« 「姫が愛したダニ小僧 〜Princess and Danny Boy〜」の抽選予約に申し込む | トップページ | 「猫と庄造と二人のおんな」を見る »

2005.04.15

「KITCHEN キッチン」を見る

「KITCHEN キッチン」 TBS / Bunkamura
作 アーノルド・ウェスカー
改訳 小田島雄志
演出 蜷川幸雄
出演 成宮寛貴/高橋洋/須賀貴匡/長谷川博己
    杉田かおる/大石継太/大川浩樹/鈴木豊/月川勇気/品川徹
    戸井田稔/香月弥生/一戸奈未/魏涼子/春日井静奈/石井智也
    鴻上尚史/津嘉山正種 他
観劇日 2005年4月9日(土曜日) 午後7時開演
劇場 シアターコクーン 1階C列17番
料金 8500円
上演時間 2時間40分(20分の休憩あり)

*こちらに都弥乃さんからコメントをいただいています。

 今年2本目の蜷川幸雄演出の舞台である。
 今回も舞台セットが凝っていた。舞台上に客席(XA列からE列まで)を設置し、中央に仮設舞台、舞台を挟んで向こう側に通常の客席がある。
 舞台上には「KITCHEN」が設置され、出演者達はロ型に並べられたKITCHENの中で客席の方を向いて料理を作っている。その外側をウエイトレス達が料理の注文に走り回る。
 C列で見ていて、芝居の正面はどちらかというとF列以降の通常の客席側であるように感じられたけれど、多用される通路はバランス良く役者さんたちが配置されている。あっちの通路で演じられたと思うと、自分のすぐ脇の通路で別の役者さんが演じている。舞台も役者さんもとても近い。

 舞台の設定はイギリスのレストラン。コック達は各国から集まって来ているという設定で、時おり自国語でしゃべる。英語の台詞は日本語に訳されて日本語で語られるが、その他の外国語の台詞はそのまま外国語で話されていたようだ。外国語の台詞の意味は、舞台を挟んで反対側の客席後方にある電光掲示板に表示されていた。

 休憩時間にロビーに出たら、いつもと違う香りが漂っている。この舞台で作られているメニューのうち、ミネストローネとフルーツフランがロビーのカフェで供されていた。お腹がいっぱいでなければ試してみたかった。

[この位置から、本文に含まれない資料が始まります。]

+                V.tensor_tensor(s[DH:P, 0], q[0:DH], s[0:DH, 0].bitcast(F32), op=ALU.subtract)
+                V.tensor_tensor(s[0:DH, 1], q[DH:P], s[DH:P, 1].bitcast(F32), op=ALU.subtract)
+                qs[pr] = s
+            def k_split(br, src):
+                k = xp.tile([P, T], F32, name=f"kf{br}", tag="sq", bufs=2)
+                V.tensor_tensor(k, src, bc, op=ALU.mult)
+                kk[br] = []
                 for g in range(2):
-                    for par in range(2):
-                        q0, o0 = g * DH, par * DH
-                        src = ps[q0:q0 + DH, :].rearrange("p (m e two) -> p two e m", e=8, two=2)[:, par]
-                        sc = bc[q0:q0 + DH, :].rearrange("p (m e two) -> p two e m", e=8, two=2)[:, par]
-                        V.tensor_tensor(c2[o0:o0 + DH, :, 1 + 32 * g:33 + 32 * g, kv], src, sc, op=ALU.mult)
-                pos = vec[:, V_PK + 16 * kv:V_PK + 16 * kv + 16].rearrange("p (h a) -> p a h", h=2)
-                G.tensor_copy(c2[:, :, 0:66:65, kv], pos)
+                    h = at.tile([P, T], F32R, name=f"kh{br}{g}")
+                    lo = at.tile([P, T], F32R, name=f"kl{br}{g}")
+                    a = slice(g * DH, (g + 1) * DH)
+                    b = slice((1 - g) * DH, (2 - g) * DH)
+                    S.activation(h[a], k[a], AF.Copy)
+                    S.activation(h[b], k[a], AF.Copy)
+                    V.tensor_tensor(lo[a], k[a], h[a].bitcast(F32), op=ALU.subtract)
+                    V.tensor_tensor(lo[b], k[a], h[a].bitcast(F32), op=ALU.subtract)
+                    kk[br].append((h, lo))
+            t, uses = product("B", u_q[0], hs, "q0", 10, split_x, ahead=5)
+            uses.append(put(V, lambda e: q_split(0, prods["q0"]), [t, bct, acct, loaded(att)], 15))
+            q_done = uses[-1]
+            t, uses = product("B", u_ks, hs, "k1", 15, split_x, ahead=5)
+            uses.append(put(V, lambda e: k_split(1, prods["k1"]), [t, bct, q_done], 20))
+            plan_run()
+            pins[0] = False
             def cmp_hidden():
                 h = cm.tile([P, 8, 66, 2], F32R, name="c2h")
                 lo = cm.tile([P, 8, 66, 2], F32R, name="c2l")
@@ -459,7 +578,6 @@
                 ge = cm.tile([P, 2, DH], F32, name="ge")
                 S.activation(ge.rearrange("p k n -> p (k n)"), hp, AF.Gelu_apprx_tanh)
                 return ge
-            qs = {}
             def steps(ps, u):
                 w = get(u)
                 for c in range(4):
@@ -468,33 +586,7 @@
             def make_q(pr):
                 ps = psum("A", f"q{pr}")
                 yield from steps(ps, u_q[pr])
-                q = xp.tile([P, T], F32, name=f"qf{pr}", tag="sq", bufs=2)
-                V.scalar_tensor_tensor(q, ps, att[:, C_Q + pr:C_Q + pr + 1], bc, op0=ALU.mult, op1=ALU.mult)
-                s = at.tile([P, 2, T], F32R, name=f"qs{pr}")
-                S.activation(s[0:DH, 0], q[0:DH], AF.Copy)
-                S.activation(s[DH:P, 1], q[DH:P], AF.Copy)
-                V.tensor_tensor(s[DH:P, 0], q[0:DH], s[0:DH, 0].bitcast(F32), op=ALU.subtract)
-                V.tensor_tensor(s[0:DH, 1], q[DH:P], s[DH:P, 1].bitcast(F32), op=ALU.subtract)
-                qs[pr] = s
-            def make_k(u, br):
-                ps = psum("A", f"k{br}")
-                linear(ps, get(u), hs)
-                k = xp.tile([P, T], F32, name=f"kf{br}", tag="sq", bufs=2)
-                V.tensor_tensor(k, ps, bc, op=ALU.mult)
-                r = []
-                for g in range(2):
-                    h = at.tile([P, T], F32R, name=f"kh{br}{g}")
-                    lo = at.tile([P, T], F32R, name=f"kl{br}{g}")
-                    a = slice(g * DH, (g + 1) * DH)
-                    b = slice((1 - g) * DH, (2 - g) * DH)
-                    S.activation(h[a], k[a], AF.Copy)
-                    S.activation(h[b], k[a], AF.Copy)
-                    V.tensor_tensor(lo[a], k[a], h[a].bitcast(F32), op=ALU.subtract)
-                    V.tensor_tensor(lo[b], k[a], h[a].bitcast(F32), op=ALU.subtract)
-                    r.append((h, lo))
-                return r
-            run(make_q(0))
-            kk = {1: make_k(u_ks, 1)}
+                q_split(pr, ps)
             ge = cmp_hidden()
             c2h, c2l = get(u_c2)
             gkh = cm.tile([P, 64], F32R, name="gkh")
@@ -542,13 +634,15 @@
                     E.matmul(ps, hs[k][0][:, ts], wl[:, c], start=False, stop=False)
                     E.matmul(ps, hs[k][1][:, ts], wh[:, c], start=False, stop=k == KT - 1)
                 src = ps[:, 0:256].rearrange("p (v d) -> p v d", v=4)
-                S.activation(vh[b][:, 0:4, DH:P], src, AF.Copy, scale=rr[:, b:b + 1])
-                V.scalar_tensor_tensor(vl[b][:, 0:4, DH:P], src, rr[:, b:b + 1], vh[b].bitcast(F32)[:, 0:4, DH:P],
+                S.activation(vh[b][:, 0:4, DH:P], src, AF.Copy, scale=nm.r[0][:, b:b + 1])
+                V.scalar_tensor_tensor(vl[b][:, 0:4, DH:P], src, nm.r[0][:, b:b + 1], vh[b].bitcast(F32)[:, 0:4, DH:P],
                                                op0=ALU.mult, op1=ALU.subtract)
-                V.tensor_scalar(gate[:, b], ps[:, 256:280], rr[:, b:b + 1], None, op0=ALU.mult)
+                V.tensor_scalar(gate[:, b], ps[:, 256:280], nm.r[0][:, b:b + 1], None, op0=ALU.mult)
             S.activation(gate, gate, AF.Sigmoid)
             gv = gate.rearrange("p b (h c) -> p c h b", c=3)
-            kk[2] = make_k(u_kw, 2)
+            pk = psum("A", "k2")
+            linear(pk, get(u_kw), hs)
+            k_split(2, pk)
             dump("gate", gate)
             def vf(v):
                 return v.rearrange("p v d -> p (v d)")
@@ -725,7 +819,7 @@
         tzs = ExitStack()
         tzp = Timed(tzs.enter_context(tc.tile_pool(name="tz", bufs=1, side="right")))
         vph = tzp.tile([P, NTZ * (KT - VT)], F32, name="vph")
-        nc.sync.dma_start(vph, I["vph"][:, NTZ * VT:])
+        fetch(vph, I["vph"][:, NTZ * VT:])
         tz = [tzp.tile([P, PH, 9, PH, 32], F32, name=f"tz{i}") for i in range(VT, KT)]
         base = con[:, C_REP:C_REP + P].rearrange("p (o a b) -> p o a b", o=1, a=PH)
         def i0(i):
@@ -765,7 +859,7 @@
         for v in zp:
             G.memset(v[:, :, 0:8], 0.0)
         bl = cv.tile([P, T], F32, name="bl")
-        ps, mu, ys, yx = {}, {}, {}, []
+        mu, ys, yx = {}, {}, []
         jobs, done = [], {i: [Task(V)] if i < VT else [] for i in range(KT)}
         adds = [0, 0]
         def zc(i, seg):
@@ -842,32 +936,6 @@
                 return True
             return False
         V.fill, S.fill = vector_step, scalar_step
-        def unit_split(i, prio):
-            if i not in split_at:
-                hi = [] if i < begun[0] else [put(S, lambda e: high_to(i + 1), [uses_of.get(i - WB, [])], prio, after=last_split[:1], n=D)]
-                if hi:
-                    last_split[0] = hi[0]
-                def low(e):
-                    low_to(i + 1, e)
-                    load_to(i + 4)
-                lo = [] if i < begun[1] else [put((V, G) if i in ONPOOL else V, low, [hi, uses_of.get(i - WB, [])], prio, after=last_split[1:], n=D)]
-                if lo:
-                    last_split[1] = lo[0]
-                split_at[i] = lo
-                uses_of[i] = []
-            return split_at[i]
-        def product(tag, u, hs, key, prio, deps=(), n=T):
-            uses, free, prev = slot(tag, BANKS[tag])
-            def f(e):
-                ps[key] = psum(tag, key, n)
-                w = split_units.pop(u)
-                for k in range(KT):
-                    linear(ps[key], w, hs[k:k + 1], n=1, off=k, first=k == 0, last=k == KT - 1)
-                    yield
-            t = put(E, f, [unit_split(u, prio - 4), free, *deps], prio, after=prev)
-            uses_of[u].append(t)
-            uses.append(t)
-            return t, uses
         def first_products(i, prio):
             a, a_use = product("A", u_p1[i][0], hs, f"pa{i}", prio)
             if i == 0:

 パンフレットは1800円。飛ぶように売れていた。KITCHENセットの解説なども載っていて、お芝居自体が難しかったこともあって購入しようか悩んだけれど、やめておいた。

 ネタバレがあるので感想は以下に。

 やっぱり毎回書いているように思うのだけれど、このお芝居も難しかった。多分、というか、間違いなく理解できていないと思う。

 休憩前は、ランチタイムのKITCHENの日常が流れてゆく。
 ストーリーというようなストーリーは語られていない。一人ジャガイモの皮むきをしている少年は開演前から舞台上にいて、暗い舞台にスポットでグラスなどが浮かび上がり、一人また一人とコックやウエイトレス達が客席から出勤してくる。
 少しずつKITCHENに活気がみなぎり始め、コック同士の昨日の喧嘩が語られ、不穏な空気流れ、コックとウエイトレスの不倫が語られる。
 コック達はビールをラッパ飲みしながら下ごしえをし、新入りのポジションが決まり、オーナーがKITCHENに様子を見にやってくる。徐々にKICHENが慌ただしくなり、ウエイトレスが次々と注文を重ね、コック達がそれに応えて料理を次々と作り上げてゆく。注文のメモが飛び交い、料理の皿が飛び交う。
 その喧噪が最高潮に達したところで、ダンッと断ち切るようにライトが消える。休憩だ。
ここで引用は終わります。